Or at least it feels like it’s been a while.
I was visiting with my cousins on Scott’s End in early October when we all started to have some serious concern about Harlow. She really just wasn’t eating. I’d gotten to the point where I was trying to jam her pills down her throat. Don’t wanna eat? I’m not forcing you. Don’t want to take your meds which include steroid for your IBD, prozac for your anxiety, and chemo for your bladder cancer? I’m gonna start forcing you.
It was not fun. And not very effective.
I had been emailing with my vet a few times over the previous week, discussing her behavior and calling them also for suggestions about things that could be safe for her to eat. Yes, I’m sure I can get my dog to consume yogurt. Not.
From Harlow’s puppydom, she had Dr. Chase as her vet. We LOVE Dr Chase. She is just the absolute best. During the pandemic we got switched over to another vet because you needed to go with whoever could help you. He was fine enough.
Dr. Chase caught wind of Harlow’s recent struggles and sent me an email “With Harlow not feeling well or eating well for this long, I’d really prefer to get her in for weight check, exam, lab work, etc.
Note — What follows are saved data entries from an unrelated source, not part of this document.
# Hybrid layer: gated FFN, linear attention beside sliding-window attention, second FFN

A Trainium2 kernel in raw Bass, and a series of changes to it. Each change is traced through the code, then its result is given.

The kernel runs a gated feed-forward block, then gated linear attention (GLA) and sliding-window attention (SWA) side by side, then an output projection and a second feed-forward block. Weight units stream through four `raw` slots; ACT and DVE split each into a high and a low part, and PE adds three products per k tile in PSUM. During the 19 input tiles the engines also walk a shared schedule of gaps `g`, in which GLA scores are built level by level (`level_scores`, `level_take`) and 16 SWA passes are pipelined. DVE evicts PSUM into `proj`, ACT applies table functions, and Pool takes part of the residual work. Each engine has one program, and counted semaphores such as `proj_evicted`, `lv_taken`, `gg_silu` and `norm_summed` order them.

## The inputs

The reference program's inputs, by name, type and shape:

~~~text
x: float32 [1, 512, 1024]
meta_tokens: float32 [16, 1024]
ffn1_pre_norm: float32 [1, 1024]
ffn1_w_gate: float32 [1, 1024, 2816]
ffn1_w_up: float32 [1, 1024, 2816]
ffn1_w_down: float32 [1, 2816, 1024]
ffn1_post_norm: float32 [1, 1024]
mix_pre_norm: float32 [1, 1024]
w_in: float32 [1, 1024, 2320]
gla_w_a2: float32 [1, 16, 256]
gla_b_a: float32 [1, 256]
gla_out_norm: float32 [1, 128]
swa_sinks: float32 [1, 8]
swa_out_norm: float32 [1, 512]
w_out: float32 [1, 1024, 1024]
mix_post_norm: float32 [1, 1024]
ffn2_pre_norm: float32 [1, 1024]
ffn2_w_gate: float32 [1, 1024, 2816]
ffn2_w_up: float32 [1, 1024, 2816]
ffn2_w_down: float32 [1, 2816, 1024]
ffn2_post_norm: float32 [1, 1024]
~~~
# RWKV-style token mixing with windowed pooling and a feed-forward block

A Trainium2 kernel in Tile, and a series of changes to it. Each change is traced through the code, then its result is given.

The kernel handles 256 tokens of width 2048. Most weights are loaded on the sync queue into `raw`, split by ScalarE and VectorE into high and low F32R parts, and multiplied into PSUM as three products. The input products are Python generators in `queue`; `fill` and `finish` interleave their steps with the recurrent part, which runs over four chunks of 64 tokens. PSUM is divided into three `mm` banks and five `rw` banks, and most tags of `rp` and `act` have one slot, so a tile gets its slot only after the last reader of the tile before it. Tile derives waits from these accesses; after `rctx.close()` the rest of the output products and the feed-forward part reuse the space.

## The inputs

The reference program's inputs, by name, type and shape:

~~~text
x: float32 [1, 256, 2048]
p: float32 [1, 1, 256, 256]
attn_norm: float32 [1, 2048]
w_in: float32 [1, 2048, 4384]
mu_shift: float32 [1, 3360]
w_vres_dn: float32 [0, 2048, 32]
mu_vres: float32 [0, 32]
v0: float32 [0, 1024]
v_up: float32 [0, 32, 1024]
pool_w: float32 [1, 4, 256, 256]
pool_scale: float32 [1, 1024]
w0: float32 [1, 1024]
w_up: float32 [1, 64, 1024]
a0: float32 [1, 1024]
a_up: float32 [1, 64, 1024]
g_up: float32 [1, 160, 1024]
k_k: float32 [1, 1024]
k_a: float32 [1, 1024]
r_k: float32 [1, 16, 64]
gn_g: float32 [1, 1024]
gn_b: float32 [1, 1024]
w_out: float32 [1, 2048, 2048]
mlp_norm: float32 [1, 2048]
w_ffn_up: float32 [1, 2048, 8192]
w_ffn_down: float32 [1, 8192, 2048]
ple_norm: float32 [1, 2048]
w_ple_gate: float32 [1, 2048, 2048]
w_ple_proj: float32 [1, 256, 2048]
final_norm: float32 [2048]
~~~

I have openings on Monday at 10:30, 11, and 2. Can you please let us know if you can make one of these appointments?”
Yes we can. And thee days later, we did. I was truly beside myself at this point. Knowing your dog is feeling so yucky that she’s retreating for long periods of time to the garden to burrow herself behind a trellis is unnerving. I could start to see she was getting skinny. It’s just extremely upsetting to see the being you’re suppose to keep alive and happy not thrive.
When we arrived at the vet and the tech got me into the exam room, I burst into tears, trying to collect myself enough to articulate what’s been going on. Then she left I cried some more, collected myself, and started up again when Dr. Chase came in. “It’s OK,” she said, patting me on my shoulder, “We’ll figure out what’s going on”
And boy did she ever. That angel sat on the floor for at least a half hour, asking a variety of question, finding the results from her latest blood work at the oncologist, as well as the ultrasound results.
She studied everything “OK, I have thoughts and feelings” she continued, “The ultrasound results don’t mention any issue with her gallbladder so we’re going to stop that medicine for a while, we’re going to increase her steroid, get rid of the Dasuquin because her joints aren’t the priority at the moment, stop the Cobalequin for a bit, and I agree with the oncologist that she may have chemo nausea and you should move forward with reducing the dose of chemo.” She then left the room and returned with a can of prescription wet food to try that is a carbon copy of what I’ve been unsuccessfully using with a different name on it, and then suggested I try adding white fish (I started with cod and then discovered tilapia is half the price. Tilapia it is!). “I’m going to give her a shot of B12 to make up for stopping the Cobalequin, as well as an anti-nausea shot. Then you’ll give her one kind of anti-nausea med for a little while till it runs out, and I’m giving you a second kind that she can get twice a day”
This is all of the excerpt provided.